Problem description: Retyping the entire listing exactly is the task.

(Given information)

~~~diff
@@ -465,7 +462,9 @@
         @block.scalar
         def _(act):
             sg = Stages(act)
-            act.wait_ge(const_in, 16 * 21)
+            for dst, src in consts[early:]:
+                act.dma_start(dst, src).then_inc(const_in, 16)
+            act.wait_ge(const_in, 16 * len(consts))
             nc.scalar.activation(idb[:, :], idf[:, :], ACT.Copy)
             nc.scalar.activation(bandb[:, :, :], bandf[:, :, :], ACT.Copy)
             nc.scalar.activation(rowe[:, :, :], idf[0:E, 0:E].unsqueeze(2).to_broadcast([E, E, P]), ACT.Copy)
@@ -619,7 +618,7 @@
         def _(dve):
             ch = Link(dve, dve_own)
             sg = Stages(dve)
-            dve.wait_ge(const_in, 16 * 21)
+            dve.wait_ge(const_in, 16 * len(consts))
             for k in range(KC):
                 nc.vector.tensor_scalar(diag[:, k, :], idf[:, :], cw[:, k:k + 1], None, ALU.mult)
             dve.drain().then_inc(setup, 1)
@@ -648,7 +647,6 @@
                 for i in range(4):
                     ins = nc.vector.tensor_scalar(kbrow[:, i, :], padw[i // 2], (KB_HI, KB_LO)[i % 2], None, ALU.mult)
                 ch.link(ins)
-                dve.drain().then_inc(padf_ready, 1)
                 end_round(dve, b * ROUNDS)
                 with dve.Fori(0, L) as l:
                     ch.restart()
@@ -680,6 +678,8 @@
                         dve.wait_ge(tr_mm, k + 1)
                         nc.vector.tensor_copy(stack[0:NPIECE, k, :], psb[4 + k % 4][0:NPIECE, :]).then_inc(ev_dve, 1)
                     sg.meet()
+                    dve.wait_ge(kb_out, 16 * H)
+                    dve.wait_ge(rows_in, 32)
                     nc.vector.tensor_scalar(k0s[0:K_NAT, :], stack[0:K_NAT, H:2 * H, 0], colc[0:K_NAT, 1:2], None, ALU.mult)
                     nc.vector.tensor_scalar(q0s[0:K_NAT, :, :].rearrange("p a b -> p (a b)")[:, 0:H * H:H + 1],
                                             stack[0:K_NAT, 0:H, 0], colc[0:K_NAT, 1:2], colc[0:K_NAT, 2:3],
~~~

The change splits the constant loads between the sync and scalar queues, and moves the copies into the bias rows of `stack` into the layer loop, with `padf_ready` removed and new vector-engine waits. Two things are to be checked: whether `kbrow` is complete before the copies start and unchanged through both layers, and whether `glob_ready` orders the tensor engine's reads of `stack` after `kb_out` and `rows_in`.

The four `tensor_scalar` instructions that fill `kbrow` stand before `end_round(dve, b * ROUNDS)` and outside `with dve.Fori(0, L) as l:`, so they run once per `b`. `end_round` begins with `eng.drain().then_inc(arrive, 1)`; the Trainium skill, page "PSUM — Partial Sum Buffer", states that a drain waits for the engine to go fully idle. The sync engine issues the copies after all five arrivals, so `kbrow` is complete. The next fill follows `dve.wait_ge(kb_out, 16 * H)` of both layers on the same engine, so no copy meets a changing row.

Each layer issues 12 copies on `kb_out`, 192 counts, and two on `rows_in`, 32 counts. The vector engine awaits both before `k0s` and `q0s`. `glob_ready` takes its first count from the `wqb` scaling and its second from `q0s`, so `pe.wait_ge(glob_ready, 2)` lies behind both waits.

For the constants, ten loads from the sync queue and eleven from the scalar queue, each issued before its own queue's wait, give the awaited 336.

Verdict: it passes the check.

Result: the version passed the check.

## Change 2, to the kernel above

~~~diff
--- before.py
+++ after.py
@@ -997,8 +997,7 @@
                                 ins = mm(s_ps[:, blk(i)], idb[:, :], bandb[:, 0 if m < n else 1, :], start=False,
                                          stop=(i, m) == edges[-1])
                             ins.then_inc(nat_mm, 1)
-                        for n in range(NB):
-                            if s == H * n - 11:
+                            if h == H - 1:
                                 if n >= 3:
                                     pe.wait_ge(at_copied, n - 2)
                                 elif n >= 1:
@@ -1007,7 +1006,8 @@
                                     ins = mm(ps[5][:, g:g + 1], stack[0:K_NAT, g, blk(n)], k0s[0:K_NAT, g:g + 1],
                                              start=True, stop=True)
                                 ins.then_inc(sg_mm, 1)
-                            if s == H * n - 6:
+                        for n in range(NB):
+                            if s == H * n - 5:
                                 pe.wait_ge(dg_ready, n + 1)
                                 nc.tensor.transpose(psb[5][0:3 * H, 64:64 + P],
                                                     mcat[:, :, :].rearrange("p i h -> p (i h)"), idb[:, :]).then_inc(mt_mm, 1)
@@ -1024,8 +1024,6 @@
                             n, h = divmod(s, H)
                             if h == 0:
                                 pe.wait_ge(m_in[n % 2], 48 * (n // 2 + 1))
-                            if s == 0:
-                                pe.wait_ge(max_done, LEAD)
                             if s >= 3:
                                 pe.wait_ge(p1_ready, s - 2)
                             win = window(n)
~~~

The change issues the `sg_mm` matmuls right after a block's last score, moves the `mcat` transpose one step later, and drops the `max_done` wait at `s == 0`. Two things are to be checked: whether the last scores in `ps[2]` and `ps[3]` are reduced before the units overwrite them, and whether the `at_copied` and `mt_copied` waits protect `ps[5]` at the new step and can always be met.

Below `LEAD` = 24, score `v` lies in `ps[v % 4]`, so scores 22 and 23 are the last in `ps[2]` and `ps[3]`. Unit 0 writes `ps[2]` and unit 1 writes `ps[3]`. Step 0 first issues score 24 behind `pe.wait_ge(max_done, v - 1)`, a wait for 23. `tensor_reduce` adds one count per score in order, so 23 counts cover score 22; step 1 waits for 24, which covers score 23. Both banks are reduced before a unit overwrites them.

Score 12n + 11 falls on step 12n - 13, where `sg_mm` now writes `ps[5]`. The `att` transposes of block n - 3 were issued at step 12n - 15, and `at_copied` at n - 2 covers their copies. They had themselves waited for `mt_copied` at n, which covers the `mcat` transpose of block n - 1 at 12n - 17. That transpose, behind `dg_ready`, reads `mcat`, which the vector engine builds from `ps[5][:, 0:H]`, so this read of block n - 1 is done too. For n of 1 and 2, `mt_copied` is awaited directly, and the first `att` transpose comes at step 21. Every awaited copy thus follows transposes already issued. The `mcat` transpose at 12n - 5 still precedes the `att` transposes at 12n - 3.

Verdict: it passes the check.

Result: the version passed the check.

(End Given information)

Solved exercise:
~~~diff
@@ -465,7 +462,9 @@
         @block.scalar
         def _(act):
             sg = Stages(act)
-            act.wait_ge(const_in, 16 * 21)
+            for dst, src in consts[early:]:
+                act.dma_start(dst, src).then_inc(const_in, 16)
+            act.wait_ge(const_in, 16 * len(consts))
             nc.scalar.activation(idb[:, :], idf[:, :], ACT.Copy)
             nc.scalar.activation(bandb[:, :, :], bandf[:, :, :], ACT.Copy)
             nc.scalar.activation(rowe[:, :, :], idf[0:E, 0:E].unsqueeze(2).to_broadcast([E, E, P]), ACT.Copy)
@@ -619,7 +618,7 @@
         def _(dve):
             ch = Link(dve, dve_own)
             sg = Stages(dve)
-            dve.wait_ge(const_in, 16 * 21)
+            dve.wait_ge(const_in, 16 * len(consts))
             for k in range(KC):
                 nc.vector.tensor_scalar(diag[:, k, :], idf[:, :], cw[:, k:k + 1], None, ALU.mult)
             dve.drain().then_inc(setup, 1)
@@ -648,7 +647,6 @@
                 for i in range(4):
                     ins = nc.vector.tensor_scalar(kbrow[:, i, :], padw[i // 2], (KB_HI, KB_LO)[i % 2], None, ALU.mult)
                 ch.link(ins)
-                dve.drain().then_inc(padf_ready, 1)
                 end_round(dve, b * ROUNDS)
                 with dve.Fori(0, L) as l:
                     ch.restart()
@@ -680,6 +678,8 @@
                         dve.wait_ge(tr_mm, k + 1)
                         nc.vector.tensor_copy(stack[0:NPIECE, k, :], psb[4 + k % 4][0:NPIECE, :]).then_inc(ev_dve, 1)
                     sg.meet()
+                    dve.wait_ge(kb_out, 16 * H)
+                    dve.wait_ge(rows_in, 32)
                     nc.vector.tensor_scalar(k0s[0:K_NAT, :], stack[0:K_NAT, H:2 * H, 0], colc[0:K_NAT, 1:2], None, ALU.mult)
                     nc.vector.tensor_scalar(q0s[0:K_NAT, :, :].rearrange("p a b -> p (a b)")[:, 0:H * H:H + 1],
                                             stack[0:K_NAT, 0:H, 0], colc[0:K_NAT, 1:2], colc[0:K_NAT, 2:3],
~~~

The change splits the constant loads between the sync and scalar queues, and moves the copies into the bias rows of `stack` into the layer loop, with `padf_ready` removed and new vector-engine waits. Two things are to be checked: whether `kbrow` is complete before the copies start and unchanged through both layers, and whether `glob_ready` orders the tensor engine's reads of `stack` after `kb_out` and `rows_in`.

The four `tensor_scalar` instructions that fill `kbrow` stand before `end_round(dve, b * ROUNDS)` and outside `with dve.Fori(0, L) as l:`, so they run once per `b`. `end_round` begins with `eng.drain().then_inc(arrive, 1)`; the Trainium skill, page "PSUM — Partial Sum Buffer", states that a drain waits for the engine to go fully idle. The sync engine issues the copies after all five arrivals, so `kbrow` is complete. The next fill follows `dve.wait_ge(kb_out, 16 * H)` of both layers on the same engine, so no copy meets a changing row.

Each layer issues 12 copies on `kb_out`, 192 counts, and two on `rows_in`, 32 counts. The vector engine awaits both before `k0s` and `q0s`. `glob_ready` takes its first count from the `wqb` scaling and its second from `q0s`, so `pe.wait_ge(glob_ready, 2)` lies behind both waits.

For the constants, ten loads from the sync queue and eleven from the scalar queue, each issued before its own queue's wait, give the awaited 336.

Verdict: it passes the check.

Result: the version passed the check.

## Change 2, to the kernel above

~~~diff
--- before.py
+++ after.py
@@ -997,8 +997,7 @@
                                 ins = mm(s_ps[:, blk(i)], idb[:, :], bandb[:, 0 if m < n else 1, :], start=False,
                                          stop=(i, m) == edges[-1])
                             ins.then_inc(nat_mm, 1)
-                        for n in range(NB):
-                            if s == H * n - 11:
+                            if h == H - 1:
                                 if n >= 3:
                                     pe.wait_ge(at_copied, n - 2)
                                 elif n >= 1:
@@ -1007,7 +1006,8 @@
                                     ins = mm(ps[5][:, g:g + 1], stack[0:K_NAT, g, blk(n)], k0s[0:K_NAT, g:g + 1],
                                              start=True, stop=True)
                                 ins.then_inc(sg_mm, 1)
-                            if s == H * n - 6:
+                        for n in range(NB):
+                            if s == H * n - 5:
                                 pe.wait_ge(dg_ready, n + 1)
                                 nc.tensor.transpose(psb[5][0:3 * H, 64:64 + P],
                                                     mcat[:, :, :].rearrange("p i h -> p (i h)"), idb[:, :]).then_inc(mt_mm, 1)
@@ -1024,8 +1024,6 @@
                             n, h = divmod(s, H)
                             if h == 0:
                                 pe.wait_ge(m_in[n % 2], 48 * (n // 2 + 1))
-                            if s == 0:
-                                pe.wait_ge(max_done, LEAD)
                             if s >= 3:
                                 pe.wait_ge(p1_ready, s - 2)
                             win = window(n)
~~~

The change issues the `sg_mm` matmuls right after a block's last score, moves the `mcat` transpose one step later, and drops the `max_done` wait at `s == 0`. Two things are to be checked: whether the last scores in `ps[2]` and `ps[3]` are reduced before the units overwrite them, and whether the `at_copied` and `mt_copied` waits protect `ps[5]` at the new step and can always be met.

Below `LEAD` = 24, score `v` lies in `ps[v % 4]`, so scores 22 and 23 are the last in `ps[2]` and `ps[3]`. Unit 0 writes `ps[2]` and unit 1 writes `ps[3]`. Step 0 first issues score 24 behind `pe.wait_ge(max_done, v - 1)`, a wait for 23. `tensor_reduce` adds one count per score in order, so 23 counts cover score 22; step 1 waits for 24, which covers score 23. Both banks are reduced before a unit overwrites them.

Score 12n + 11 falls on step 12n - 13, where `sg_mm` now writes `ps[5]`. The `att` transposes of block n - 3 were issued at step 12n - 15, and `at_copied` at n - 2 covers their copies. They had themselves waited for `mt_copied` at n, which covers the `mcat` transpose of block n - 1 at 12n - 17. That transpose, behind `dg_ready`, reads `mcat`, which the vector engine builds from `ps[5][:, 0:H]`, so this read of block n - 1 is done too. For n of 1 and 2, `mt_copied` is awaited directly, and the first `att` transpose comes at step 21. Every awaited copy thus follows transposes already issued. The `mcat` transpose at 12n - 5 still precedes the `att` transposes at 12n - 3.

Verdict: it passes the check.

Result: the version passed the check.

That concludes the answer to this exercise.